> What to do:
Within the entries below, find each line containing the word "back" and copy it.

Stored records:
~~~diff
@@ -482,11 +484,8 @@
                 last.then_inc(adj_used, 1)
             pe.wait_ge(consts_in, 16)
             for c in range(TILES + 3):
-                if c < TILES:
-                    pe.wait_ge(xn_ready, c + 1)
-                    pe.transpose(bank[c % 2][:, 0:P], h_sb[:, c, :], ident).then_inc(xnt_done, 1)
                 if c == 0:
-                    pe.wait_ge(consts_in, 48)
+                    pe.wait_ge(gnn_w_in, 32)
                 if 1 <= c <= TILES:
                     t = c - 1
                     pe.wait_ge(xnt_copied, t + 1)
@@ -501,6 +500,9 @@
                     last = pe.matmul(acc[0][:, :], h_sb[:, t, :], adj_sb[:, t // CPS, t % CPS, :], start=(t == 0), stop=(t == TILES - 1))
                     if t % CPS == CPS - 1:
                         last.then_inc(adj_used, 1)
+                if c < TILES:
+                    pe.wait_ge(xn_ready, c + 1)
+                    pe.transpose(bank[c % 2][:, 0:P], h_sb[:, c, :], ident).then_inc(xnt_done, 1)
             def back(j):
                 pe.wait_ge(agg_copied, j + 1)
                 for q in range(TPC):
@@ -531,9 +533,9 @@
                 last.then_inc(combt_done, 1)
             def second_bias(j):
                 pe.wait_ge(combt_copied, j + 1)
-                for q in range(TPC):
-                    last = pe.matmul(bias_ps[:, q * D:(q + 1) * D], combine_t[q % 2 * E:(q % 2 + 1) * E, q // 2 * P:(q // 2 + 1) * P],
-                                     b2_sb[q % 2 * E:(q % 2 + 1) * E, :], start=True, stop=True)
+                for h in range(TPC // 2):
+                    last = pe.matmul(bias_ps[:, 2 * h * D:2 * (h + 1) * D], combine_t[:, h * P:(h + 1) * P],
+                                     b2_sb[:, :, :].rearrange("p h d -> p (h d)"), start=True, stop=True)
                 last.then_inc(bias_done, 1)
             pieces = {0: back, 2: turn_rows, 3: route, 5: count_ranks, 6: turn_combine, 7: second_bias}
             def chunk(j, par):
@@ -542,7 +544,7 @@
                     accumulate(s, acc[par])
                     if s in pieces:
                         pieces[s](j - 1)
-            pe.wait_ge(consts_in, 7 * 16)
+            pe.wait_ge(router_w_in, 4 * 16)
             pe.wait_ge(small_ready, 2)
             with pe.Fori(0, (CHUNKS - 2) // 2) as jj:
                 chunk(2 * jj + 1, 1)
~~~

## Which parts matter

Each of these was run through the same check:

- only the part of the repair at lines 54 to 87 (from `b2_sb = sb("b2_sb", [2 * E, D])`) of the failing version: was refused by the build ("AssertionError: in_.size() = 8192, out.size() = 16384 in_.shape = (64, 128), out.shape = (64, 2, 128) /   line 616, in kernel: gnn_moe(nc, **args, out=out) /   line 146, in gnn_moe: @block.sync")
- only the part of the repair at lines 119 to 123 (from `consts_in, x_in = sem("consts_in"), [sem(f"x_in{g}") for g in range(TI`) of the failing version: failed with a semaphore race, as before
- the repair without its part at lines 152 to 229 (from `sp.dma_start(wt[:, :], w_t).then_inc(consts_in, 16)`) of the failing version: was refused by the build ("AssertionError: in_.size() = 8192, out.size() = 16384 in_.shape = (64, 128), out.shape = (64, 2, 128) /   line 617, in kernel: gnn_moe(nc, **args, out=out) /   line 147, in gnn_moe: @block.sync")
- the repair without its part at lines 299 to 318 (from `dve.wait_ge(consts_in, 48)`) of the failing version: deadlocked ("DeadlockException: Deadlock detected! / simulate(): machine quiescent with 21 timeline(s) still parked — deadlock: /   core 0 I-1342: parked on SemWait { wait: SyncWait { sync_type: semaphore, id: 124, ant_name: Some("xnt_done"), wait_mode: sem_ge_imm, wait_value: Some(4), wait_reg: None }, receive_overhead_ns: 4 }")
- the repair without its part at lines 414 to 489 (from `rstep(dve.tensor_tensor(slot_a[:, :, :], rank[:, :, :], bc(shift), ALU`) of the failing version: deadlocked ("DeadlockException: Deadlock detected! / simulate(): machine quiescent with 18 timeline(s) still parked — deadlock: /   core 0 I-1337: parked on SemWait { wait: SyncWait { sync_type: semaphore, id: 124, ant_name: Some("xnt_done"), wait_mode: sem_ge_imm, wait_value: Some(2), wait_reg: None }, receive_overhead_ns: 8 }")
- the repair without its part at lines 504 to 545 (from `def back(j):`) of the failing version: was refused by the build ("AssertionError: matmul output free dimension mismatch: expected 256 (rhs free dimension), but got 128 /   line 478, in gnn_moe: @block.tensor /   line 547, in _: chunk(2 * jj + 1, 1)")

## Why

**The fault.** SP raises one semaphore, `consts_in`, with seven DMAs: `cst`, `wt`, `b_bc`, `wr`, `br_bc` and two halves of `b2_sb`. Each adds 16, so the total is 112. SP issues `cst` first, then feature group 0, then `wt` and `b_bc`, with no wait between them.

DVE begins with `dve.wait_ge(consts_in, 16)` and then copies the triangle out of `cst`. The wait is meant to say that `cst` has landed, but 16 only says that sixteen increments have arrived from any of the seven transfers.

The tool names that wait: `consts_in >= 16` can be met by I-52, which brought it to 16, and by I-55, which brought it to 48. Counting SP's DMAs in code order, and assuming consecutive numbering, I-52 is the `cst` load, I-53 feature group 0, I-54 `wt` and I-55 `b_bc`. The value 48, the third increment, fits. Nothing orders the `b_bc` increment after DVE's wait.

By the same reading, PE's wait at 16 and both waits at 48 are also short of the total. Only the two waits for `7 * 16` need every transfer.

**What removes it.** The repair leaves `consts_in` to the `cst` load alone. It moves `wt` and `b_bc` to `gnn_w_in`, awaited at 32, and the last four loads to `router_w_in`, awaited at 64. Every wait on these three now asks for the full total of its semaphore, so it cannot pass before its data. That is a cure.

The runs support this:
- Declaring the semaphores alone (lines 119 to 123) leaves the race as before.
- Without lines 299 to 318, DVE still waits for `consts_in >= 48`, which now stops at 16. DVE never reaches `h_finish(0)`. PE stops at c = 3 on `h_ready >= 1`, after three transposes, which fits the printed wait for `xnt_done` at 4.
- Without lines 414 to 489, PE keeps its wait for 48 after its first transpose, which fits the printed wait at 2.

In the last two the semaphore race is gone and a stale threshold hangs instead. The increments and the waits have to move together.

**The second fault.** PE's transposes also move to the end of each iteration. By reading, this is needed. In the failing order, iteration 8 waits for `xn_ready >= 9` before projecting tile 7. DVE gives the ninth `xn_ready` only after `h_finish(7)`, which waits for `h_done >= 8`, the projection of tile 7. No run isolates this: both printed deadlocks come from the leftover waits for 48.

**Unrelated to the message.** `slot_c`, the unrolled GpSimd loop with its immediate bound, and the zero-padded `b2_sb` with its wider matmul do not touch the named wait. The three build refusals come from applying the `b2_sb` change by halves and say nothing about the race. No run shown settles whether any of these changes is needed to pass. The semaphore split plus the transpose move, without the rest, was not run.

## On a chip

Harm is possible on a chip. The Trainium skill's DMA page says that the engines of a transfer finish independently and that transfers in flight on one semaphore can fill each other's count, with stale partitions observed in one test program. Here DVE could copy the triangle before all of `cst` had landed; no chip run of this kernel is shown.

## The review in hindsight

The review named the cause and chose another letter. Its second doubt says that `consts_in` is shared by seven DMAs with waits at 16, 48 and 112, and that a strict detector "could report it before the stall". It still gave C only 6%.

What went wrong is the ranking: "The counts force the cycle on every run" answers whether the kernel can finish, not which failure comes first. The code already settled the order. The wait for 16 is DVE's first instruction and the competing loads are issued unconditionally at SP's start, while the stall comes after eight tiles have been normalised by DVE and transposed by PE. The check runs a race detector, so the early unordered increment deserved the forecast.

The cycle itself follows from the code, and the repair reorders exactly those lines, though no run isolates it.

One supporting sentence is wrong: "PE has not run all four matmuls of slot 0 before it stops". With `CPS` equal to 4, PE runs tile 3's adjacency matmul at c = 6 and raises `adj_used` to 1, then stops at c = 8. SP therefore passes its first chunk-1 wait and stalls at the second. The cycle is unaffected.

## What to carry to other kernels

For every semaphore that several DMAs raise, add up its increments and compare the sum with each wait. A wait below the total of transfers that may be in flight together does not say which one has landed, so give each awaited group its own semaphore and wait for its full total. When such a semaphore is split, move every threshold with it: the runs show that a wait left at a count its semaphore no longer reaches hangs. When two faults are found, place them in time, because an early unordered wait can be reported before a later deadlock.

> Written answer:
             def back(j):
             pieces = {0: back, 2: turn_rows, 3: route, 5: count_ranks, 6: turn_combine, 7: second_bias}
- the repair without its part at lines 504 to 545 (from `def back(j):`) of the failing version: was refused by the build ("AssertionError: matmul output free dimension mismatch: expected 256 (rhs free dimension), but got 128 /   line 478, in gnn_moe: @block.tensor /   line 547, in _: chunk(2 * jj + 1, 1)")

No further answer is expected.